キュピドの矢 堀口大學
「キュピドの矢」 堀口大學
キュピドの矢
春夫味噌汁が出来たあの奥さんにいただいた味噌だおれたちが買った茄子の実だ喉に骨がささったらキュピドの矢だとあきらめよう 堀口大學(ほりぐち だいがく)
堀口大學(1892〜1981年)は詩人でフランス文学者。詩中で呼びかけている春夫とは、詩人で作家の佐藤春夫(1892〜1964年)のことで、堀口大學が慶応義塾大学文学部予科に入学して『三田文学』に詩歌の発表をしていたころから同門として親しく、交友は終生続いたようです。

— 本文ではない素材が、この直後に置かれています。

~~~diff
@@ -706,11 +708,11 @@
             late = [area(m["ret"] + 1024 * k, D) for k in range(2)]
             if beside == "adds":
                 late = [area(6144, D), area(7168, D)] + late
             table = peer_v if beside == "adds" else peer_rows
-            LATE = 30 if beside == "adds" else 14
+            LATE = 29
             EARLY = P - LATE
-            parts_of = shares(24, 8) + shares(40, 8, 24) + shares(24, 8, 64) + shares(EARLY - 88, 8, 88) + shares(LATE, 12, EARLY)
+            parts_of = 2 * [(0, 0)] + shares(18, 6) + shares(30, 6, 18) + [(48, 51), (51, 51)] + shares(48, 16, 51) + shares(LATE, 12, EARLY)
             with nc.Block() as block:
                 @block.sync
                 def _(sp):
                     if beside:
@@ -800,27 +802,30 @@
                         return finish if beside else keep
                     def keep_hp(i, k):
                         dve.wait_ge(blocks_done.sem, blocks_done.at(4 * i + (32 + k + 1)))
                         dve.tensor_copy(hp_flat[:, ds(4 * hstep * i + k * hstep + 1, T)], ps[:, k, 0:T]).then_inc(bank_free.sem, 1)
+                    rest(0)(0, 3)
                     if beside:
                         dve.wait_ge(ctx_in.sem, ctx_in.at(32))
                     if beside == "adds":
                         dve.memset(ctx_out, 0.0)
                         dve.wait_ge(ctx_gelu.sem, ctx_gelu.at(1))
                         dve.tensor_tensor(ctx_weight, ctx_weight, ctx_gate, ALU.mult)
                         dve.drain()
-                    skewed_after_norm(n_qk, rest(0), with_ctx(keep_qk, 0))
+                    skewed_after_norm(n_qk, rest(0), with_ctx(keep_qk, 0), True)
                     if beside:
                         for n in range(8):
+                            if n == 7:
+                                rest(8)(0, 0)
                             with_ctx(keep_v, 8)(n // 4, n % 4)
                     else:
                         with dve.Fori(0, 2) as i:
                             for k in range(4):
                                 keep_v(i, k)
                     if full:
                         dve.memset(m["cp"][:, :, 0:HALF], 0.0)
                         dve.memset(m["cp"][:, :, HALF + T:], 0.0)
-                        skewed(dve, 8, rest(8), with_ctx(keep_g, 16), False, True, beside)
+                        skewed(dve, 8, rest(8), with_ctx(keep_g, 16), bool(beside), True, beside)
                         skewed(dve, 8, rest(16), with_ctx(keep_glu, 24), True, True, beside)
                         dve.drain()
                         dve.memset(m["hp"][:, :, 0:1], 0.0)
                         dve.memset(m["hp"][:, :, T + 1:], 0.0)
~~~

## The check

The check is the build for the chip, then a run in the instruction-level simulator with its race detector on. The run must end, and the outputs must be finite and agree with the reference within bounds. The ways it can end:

この詩は1926年(大正15 / 昭和元年)に刊行された詩集『砂の枕』に所収。堀口大學は1939年(昭和14年)に結婚したので独身時代につくられた詩です。
堀口大學は実母が3歳で病死し、7歳頃に父親が再婚した後妻がベルギー人で、家での公用語がフランス語。外交官だった父について外遊し、自身もフランス文学者となった人なので、食事はもっとハイカラなパンやシチューかと思ったら、味噌汁。しかも自炊です。

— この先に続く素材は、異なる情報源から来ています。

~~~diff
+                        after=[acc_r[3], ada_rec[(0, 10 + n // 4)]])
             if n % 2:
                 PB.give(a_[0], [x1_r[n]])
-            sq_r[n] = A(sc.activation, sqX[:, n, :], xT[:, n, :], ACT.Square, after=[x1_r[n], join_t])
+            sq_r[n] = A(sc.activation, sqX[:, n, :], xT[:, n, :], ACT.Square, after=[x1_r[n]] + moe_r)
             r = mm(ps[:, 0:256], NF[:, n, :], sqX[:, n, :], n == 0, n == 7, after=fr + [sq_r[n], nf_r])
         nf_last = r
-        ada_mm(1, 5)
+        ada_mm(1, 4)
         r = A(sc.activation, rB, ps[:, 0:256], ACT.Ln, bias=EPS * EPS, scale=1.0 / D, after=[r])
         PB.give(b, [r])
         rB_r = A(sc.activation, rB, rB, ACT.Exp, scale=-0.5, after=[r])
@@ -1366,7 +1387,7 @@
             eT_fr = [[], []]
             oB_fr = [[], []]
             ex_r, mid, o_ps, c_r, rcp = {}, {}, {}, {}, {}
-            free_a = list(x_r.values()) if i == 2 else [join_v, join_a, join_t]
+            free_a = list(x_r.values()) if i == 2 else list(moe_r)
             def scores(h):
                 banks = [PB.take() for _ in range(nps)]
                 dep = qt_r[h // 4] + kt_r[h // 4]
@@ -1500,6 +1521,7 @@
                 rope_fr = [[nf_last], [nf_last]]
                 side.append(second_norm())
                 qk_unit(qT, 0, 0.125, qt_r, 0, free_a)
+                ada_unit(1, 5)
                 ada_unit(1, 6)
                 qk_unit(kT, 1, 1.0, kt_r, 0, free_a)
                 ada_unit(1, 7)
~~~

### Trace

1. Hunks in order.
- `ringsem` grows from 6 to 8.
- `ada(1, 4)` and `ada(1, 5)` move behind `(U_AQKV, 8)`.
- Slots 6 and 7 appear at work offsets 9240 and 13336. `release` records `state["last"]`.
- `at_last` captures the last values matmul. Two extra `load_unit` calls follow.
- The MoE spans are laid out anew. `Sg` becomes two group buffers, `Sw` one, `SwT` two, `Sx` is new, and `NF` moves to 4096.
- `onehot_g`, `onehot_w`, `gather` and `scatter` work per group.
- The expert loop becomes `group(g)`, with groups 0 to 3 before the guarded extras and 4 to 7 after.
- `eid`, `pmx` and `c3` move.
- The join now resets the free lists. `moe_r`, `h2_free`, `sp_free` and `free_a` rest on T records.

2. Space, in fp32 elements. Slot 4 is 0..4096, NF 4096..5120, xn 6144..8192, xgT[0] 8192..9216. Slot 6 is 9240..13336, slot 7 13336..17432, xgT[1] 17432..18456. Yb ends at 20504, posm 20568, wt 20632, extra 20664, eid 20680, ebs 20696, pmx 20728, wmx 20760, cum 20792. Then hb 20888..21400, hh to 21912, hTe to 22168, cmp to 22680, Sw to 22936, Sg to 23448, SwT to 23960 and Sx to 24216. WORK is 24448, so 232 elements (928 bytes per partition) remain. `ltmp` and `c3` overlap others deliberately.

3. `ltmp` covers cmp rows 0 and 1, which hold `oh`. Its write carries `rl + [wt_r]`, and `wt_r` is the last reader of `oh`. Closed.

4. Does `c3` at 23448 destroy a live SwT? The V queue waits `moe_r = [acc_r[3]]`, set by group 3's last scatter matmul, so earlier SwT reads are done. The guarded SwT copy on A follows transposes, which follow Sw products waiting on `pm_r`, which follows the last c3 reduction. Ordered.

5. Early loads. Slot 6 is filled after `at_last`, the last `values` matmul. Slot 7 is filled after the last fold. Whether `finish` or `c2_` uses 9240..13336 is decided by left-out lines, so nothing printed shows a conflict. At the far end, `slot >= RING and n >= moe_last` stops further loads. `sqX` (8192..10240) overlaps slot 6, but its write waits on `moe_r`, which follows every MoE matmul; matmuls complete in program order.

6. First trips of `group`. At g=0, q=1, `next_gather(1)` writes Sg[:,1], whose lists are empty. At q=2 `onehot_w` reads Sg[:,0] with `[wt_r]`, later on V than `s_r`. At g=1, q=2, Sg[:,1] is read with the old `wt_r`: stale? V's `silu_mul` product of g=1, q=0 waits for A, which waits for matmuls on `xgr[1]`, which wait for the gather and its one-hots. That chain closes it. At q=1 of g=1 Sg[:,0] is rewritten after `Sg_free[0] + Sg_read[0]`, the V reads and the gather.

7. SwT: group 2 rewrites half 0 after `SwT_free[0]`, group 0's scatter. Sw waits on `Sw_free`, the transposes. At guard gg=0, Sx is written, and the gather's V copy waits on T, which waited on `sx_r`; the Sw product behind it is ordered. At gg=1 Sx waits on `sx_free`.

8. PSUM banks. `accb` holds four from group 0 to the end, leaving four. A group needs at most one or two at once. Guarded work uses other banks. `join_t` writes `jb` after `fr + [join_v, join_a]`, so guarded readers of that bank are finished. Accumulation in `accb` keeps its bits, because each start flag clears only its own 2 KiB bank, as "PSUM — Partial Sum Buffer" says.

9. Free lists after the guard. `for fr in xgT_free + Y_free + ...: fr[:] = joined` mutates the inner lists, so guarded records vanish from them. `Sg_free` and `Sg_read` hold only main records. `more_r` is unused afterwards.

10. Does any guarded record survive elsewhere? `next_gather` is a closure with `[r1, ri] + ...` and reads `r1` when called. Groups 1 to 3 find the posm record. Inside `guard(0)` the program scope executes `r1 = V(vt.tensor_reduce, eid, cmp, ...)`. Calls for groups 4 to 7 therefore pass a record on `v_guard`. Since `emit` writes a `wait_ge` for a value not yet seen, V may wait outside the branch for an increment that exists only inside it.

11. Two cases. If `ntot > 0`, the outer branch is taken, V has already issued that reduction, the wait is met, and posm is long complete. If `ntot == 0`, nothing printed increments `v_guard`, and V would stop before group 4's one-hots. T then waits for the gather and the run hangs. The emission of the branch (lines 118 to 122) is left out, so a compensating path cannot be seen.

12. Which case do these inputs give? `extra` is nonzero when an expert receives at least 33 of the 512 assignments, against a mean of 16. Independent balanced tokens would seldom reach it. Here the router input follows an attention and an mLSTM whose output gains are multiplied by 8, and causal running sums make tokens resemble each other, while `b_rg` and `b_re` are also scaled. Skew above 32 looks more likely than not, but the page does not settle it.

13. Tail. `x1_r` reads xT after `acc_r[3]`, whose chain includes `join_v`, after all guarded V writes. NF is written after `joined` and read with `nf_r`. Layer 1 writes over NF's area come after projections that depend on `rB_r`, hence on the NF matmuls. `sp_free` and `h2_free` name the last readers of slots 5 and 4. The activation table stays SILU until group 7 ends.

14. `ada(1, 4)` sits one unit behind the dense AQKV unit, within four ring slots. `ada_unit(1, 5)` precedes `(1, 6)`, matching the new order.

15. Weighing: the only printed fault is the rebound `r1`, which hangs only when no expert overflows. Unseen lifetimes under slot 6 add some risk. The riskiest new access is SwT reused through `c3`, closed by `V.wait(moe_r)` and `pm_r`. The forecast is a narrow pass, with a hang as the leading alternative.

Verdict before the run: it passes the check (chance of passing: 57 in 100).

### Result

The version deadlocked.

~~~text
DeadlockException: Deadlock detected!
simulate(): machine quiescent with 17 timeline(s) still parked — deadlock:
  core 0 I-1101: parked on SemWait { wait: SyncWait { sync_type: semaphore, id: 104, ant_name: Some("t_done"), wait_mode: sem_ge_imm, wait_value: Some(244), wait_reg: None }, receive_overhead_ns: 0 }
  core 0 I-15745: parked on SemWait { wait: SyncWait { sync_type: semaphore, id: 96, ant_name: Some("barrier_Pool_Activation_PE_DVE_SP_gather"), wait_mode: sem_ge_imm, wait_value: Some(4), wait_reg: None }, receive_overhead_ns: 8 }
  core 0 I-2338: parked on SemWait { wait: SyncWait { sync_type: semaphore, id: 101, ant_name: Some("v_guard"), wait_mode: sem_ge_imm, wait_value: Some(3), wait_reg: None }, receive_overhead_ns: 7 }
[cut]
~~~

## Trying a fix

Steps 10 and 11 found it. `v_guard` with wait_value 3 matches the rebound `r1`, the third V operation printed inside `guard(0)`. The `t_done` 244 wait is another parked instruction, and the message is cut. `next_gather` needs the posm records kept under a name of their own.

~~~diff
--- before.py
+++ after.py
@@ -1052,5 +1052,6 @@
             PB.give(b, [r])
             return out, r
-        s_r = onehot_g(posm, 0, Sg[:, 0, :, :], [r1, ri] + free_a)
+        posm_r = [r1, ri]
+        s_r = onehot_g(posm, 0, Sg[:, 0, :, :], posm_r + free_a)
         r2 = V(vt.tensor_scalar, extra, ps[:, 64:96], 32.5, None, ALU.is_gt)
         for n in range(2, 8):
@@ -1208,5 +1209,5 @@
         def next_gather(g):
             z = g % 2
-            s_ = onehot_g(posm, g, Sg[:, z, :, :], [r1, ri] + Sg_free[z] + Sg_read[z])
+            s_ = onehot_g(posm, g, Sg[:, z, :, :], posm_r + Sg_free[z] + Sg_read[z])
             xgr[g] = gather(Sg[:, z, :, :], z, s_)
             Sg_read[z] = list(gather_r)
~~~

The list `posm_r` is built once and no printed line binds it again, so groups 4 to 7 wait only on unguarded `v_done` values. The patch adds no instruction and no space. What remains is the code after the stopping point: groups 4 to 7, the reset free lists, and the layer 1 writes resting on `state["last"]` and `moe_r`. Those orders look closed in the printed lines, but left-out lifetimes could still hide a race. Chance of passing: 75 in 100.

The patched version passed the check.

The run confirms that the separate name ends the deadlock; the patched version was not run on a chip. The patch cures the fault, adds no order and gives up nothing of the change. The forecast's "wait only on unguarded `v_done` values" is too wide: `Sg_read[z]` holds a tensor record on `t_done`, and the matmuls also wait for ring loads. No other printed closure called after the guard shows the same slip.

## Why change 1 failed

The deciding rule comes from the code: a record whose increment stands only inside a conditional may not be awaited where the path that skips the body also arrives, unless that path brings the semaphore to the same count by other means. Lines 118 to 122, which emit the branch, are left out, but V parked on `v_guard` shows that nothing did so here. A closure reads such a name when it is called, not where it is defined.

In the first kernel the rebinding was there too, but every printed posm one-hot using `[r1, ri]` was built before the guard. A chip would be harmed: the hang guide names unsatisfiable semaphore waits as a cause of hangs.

味噌汁は堀口大學にとって詩に読むほどの素材なのか。実母が3歳で病死した後は新潟県長岡の祖母に育てられ、旧制中学(現在の高校)卒業を機に祖母と妹と上京したそうです。18歳頃まで長岡の祖母の家の食事を口にしていたことになるので(上京の年に祖母は死去)、味噌汁を食べるのは自然なのですね。

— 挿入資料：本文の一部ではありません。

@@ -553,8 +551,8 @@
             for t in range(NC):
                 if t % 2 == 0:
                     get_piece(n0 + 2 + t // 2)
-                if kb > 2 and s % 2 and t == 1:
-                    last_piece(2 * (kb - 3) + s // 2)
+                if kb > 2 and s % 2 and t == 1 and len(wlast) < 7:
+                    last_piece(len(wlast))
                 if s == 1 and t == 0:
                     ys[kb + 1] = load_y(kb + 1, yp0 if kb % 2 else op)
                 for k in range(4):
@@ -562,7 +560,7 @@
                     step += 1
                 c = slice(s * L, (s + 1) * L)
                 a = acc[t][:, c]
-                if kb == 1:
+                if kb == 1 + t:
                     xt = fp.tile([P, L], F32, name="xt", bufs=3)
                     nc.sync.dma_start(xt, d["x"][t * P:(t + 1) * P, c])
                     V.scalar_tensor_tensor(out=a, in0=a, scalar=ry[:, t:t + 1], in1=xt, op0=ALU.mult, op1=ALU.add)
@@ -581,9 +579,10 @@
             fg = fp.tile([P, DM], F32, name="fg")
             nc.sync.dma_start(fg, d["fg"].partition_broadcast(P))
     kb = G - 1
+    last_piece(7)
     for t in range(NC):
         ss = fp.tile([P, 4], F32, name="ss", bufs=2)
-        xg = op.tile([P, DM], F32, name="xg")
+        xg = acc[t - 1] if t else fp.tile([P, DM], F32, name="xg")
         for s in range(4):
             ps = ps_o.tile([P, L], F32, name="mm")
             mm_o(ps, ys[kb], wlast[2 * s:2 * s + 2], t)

堀口大學の他の詩作はフランス文学仕込みというか、恋や愛、エロスを詠む詩が多いです。その中でキュピドの矢が恋を予感させつつも、味噌汁が出てくるこの詩は異質です。
自作詩の朗読音声が残っています。
コロムビア創立100周年記念企画 『文化を聴く』

残されている音声は老年に近いころでしょうか、特に抑揚もなく淡々と詠んでいます。作家によっては百人一首大会の詠み手ではありませんが独特な調子をつけていたり、と錚々たる作家たちの肉声と詠み口が聴けるのがうれしいCDでした。